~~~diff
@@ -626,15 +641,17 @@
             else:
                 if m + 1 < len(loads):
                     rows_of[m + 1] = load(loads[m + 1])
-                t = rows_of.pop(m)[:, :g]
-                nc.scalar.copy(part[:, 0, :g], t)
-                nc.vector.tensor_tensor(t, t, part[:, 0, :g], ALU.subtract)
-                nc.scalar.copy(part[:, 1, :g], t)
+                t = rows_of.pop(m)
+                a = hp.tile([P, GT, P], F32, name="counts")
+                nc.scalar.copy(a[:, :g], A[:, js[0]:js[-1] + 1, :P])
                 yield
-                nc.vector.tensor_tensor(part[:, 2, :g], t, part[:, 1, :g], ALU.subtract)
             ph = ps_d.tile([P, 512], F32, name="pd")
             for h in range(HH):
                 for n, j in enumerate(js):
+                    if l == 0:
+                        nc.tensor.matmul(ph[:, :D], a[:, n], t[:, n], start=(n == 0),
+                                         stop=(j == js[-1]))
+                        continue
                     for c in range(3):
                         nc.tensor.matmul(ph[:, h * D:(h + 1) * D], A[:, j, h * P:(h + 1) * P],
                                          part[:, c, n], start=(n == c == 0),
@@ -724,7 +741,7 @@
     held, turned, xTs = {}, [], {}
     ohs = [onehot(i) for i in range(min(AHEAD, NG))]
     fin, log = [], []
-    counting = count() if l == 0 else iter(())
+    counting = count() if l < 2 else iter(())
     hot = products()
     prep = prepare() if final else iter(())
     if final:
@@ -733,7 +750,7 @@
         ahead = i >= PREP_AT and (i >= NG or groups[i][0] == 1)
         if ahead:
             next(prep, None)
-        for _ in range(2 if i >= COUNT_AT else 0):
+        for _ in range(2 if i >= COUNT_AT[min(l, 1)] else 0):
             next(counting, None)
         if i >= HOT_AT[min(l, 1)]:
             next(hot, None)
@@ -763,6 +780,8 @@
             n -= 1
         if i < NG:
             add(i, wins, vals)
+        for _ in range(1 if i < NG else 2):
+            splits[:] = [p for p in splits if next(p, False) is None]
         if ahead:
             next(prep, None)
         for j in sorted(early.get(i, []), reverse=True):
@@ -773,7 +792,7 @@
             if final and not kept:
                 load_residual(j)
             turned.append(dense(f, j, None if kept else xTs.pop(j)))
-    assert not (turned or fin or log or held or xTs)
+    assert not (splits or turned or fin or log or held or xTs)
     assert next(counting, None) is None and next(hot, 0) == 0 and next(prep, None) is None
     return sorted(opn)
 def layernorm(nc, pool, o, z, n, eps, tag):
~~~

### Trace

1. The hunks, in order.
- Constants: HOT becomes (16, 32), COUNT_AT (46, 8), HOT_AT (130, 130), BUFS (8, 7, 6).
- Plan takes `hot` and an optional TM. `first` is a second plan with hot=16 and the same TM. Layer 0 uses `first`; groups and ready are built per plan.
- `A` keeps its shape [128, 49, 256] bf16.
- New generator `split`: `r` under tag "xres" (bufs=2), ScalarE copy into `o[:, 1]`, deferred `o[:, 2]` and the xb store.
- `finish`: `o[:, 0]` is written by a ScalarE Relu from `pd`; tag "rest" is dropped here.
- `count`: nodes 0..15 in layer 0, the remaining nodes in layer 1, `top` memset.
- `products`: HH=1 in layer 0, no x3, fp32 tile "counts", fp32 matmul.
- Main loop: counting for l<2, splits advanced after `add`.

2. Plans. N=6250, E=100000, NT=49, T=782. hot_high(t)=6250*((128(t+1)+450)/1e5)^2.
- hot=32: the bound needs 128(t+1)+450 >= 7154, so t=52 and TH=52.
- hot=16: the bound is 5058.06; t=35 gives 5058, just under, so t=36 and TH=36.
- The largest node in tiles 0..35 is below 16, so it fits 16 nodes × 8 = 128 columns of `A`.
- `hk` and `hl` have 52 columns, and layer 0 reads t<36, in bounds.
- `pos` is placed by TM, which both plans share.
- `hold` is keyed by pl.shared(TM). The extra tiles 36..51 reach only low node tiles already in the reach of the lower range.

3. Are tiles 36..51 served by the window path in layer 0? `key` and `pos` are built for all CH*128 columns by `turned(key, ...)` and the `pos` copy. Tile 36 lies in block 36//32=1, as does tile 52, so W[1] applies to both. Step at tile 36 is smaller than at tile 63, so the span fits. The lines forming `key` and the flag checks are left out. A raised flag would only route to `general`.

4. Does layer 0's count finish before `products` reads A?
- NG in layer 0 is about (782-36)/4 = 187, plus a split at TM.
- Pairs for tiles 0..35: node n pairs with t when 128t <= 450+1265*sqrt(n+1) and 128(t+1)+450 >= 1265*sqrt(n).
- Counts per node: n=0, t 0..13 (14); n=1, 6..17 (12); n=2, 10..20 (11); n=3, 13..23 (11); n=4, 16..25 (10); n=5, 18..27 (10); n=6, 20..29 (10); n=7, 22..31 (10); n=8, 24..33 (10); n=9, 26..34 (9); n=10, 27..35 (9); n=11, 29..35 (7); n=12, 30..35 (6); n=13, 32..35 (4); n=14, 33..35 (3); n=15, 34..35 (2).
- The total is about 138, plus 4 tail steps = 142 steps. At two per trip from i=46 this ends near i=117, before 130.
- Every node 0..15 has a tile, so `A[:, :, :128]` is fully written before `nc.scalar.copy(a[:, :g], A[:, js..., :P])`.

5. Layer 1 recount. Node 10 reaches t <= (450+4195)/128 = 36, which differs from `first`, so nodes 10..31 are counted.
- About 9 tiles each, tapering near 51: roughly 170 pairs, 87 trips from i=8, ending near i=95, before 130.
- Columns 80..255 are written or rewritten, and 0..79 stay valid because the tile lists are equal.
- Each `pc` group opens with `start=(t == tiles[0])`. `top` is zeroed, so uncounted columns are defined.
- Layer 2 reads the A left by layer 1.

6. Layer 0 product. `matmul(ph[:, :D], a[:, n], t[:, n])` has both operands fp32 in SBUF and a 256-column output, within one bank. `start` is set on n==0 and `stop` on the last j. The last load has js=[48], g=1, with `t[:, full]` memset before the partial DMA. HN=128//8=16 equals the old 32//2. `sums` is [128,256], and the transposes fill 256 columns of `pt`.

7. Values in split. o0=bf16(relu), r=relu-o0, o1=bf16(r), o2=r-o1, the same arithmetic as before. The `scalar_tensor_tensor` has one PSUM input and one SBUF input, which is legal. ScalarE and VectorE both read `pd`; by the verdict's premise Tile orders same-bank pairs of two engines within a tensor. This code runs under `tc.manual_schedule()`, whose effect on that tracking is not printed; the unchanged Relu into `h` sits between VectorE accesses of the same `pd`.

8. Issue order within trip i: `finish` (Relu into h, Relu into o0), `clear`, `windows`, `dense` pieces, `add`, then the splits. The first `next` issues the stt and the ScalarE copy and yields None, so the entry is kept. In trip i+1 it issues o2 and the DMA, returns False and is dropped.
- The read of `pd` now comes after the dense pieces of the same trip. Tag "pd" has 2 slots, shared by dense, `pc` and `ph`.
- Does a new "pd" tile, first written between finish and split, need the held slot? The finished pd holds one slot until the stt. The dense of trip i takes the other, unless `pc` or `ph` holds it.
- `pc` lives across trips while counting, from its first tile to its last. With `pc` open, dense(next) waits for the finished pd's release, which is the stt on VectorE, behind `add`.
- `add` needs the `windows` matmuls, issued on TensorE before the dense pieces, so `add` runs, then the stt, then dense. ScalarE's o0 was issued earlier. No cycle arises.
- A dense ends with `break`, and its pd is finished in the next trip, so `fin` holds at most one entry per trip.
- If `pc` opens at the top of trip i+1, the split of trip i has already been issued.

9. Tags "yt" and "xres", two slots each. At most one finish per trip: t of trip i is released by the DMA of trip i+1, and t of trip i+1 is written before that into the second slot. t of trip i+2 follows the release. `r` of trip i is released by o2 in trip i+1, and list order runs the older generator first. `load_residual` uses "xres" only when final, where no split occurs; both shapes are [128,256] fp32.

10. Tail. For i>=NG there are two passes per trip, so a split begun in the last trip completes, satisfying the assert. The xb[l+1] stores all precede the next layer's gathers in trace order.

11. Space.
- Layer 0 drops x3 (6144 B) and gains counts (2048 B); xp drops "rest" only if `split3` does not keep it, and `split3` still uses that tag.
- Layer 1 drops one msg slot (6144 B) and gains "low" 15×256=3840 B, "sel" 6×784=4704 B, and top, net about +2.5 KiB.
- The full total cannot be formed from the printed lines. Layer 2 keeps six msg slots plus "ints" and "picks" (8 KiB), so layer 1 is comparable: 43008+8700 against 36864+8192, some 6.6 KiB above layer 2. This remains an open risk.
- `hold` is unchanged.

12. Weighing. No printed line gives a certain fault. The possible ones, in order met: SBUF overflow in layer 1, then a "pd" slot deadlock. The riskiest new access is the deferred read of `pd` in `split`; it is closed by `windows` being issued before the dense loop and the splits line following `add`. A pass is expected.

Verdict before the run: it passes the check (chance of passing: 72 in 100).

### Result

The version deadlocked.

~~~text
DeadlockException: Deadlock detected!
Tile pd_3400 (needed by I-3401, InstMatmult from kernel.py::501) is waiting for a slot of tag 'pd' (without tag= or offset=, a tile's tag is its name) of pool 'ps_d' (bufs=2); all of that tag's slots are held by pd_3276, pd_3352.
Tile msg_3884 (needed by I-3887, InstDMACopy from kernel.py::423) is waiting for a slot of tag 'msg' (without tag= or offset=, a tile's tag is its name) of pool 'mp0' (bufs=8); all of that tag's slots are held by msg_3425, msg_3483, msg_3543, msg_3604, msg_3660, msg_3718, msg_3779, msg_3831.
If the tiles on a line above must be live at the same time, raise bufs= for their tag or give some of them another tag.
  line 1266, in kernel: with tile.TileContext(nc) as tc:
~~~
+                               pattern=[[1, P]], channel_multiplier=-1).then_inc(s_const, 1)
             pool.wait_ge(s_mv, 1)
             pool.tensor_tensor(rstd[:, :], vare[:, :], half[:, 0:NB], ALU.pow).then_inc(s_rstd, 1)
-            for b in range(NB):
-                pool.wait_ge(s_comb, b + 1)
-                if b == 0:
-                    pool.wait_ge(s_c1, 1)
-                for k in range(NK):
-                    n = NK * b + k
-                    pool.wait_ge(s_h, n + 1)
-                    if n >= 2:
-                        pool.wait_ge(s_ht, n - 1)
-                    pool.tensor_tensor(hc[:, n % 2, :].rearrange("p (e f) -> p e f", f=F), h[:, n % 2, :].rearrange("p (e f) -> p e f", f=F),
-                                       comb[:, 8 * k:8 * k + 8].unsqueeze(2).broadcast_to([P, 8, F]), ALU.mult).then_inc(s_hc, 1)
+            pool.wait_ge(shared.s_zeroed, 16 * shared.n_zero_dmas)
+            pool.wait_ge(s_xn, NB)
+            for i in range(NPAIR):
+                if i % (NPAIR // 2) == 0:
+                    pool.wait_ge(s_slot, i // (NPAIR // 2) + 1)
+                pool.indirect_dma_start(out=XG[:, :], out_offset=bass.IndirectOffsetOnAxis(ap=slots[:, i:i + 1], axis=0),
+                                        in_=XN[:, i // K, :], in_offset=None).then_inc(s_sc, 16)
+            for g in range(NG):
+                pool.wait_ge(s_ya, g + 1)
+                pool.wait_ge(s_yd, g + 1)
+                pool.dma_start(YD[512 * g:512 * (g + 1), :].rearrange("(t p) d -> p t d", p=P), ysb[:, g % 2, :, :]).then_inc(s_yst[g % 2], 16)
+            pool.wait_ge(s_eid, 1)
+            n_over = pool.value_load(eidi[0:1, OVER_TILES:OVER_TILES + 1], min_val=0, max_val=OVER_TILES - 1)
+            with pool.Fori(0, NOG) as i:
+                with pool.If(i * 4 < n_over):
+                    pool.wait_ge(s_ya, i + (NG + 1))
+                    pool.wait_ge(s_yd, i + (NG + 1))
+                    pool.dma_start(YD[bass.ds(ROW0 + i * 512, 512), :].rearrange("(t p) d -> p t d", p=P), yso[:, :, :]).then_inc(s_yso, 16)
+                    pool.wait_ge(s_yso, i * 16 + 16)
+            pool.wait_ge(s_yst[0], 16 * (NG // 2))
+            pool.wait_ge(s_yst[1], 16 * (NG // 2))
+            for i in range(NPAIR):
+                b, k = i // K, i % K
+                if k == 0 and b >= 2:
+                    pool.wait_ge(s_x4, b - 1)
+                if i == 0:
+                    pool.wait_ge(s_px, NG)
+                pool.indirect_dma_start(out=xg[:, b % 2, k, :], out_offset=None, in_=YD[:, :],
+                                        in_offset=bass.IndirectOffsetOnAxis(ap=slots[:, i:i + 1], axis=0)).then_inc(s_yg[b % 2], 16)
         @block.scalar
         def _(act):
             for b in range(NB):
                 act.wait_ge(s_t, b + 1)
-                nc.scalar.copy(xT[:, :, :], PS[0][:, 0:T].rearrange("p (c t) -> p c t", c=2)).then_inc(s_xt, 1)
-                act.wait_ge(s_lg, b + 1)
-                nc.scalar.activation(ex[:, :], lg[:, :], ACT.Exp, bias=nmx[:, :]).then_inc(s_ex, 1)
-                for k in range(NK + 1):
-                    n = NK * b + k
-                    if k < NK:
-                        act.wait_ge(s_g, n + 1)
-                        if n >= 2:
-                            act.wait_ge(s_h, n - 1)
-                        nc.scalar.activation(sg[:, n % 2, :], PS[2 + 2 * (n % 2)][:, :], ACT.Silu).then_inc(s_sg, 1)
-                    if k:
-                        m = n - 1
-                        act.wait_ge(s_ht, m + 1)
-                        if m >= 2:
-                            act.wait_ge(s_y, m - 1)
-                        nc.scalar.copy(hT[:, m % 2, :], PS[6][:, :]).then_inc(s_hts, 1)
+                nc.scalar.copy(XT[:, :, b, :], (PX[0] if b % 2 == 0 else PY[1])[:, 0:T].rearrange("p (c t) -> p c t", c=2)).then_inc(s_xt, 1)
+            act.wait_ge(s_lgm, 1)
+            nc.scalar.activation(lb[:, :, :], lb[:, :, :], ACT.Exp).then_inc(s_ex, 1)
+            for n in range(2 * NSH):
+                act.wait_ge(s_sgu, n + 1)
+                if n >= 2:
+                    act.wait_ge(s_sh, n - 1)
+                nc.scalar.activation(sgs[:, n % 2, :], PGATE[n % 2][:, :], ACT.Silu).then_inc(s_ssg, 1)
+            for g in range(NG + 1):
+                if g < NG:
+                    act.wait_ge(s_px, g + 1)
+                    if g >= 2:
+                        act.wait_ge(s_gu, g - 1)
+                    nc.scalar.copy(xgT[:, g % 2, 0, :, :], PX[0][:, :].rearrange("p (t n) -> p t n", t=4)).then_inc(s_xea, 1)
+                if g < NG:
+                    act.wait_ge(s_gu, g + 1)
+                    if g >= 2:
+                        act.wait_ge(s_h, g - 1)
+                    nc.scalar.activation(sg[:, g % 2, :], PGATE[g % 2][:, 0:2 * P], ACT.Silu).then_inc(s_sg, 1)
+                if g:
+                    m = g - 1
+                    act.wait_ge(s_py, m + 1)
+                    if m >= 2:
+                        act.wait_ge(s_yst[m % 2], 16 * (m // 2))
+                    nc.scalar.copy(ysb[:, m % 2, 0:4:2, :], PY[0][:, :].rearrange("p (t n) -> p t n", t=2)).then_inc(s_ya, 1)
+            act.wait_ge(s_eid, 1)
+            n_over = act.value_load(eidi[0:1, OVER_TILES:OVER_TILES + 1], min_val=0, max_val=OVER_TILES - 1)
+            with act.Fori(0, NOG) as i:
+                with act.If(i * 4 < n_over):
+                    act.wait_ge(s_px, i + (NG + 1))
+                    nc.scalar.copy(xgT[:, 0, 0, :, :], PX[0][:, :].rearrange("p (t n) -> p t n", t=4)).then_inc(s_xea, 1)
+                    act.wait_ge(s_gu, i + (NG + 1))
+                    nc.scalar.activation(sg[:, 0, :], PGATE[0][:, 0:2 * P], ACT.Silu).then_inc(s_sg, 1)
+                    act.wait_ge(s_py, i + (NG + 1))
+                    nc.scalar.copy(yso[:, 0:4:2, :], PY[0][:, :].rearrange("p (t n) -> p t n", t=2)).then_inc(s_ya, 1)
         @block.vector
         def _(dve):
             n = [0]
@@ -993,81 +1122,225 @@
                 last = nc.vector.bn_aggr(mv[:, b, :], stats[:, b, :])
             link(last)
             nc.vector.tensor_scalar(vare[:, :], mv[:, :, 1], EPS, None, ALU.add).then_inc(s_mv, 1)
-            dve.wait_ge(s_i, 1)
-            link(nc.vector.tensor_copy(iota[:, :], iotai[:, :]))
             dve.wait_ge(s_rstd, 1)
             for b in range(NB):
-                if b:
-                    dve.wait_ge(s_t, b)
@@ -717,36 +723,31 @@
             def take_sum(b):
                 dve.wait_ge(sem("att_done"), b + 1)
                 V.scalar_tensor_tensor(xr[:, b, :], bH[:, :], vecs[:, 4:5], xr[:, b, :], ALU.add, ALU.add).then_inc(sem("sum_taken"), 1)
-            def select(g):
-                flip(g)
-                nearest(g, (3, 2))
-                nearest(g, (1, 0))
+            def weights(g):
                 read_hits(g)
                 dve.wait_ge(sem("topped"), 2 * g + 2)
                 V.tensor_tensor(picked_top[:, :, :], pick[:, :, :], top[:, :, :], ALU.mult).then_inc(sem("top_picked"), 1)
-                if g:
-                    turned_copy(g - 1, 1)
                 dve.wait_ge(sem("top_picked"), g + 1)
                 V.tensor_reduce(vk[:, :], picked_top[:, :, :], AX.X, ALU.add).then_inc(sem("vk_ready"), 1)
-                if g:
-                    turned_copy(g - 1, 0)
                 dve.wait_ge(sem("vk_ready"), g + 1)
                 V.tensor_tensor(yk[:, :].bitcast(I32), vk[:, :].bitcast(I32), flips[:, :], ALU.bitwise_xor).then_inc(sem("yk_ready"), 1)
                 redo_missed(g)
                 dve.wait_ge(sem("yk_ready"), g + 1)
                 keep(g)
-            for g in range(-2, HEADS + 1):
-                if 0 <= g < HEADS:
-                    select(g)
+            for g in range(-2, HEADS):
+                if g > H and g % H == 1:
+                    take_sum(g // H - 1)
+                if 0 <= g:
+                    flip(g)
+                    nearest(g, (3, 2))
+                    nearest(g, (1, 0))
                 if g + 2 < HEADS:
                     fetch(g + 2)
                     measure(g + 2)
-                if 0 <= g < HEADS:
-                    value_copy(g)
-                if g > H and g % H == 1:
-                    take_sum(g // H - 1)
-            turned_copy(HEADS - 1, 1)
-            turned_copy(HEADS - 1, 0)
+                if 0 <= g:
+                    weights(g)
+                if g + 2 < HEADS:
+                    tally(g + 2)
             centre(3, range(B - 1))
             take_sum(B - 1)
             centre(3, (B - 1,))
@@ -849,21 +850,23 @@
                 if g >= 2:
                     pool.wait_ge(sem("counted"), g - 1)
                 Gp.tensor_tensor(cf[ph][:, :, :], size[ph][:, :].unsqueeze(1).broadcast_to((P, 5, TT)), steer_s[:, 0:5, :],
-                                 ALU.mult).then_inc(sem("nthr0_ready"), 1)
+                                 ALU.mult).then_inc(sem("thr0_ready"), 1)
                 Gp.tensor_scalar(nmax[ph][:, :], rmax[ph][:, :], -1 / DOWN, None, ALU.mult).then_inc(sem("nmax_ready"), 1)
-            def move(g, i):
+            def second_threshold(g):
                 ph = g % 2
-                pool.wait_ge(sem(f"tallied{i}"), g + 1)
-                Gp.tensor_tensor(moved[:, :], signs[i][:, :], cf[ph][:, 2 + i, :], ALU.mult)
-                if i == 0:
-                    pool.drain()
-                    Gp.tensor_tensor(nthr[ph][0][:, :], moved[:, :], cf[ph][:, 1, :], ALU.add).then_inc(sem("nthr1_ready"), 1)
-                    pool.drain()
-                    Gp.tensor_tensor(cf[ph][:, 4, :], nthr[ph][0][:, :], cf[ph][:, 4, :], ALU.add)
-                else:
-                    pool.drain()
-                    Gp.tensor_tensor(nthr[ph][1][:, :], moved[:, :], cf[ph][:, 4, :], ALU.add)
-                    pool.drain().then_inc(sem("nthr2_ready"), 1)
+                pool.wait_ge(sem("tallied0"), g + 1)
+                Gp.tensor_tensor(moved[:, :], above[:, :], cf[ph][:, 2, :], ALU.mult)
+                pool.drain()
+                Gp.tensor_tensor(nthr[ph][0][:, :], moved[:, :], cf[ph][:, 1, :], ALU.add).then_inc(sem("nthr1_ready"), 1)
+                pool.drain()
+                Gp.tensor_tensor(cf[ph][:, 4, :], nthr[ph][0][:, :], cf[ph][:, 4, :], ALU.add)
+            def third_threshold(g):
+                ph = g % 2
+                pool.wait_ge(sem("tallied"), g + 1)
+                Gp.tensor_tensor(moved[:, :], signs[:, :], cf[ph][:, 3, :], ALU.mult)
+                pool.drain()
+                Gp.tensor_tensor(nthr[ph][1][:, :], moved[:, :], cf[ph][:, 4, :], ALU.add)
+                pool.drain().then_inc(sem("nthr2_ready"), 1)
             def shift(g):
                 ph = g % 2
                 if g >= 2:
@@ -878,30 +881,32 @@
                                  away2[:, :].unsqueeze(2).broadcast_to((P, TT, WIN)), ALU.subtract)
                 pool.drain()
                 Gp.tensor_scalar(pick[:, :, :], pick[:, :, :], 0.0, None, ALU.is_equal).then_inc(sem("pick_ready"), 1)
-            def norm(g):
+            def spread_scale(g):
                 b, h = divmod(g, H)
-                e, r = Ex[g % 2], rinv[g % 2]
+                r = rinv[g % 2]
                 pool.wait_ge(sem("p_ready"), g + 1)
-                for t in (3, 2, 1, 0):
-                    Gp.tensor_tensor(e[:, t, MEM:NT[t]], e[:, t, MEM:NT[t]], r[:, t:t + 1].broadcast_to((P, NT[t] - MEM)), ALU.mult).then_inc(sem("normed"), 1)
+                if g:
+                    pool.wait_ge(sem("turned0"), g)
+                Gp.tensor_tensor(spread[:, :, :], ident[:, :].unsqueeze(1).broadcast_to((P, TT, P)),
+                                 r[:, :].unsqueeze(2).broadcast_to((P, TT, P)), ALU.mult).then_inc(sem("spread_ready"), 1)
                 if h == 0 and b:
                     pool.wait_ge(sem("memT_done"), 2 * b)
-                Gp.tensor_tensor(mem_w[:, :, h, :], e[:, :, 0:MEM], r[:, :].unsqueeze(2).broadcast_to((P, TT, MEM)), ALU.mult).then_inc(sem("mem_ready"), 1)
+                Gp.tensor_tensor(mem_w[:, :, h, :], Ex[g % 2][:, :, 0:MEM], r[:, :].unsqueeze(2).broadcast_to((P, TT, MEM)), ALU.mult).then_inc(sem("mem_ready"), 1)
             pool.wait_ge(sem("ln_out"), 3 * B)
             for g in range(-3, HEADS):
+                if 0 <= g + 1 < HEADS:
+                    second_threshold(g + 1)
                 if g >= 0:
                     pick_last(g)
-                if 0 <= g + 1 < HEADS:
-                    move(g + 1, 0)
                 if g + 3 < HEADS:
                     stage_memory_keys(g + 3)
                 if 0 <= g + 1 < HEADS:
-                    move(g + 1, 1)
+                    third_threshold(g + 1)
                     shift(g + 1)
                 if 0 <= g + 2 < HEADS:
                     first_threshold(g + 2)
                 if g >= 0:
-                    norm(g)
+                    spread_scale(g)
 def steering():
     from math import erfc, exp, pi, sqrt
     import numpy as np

○ ○ ○ ○

▸ **WORK INSTRUCTION**
Pull out every line in the material above where "ends" occurs.

▸ **TASK OUTPUT**
- The total is about 138, plus 4 tail steps = 142 steps. At two per trip from i=46 this ends near i=117, before 130.
- A dense ends with `break`, and its pd is finished in the next trip, so `fin` holds at most one entry per trip.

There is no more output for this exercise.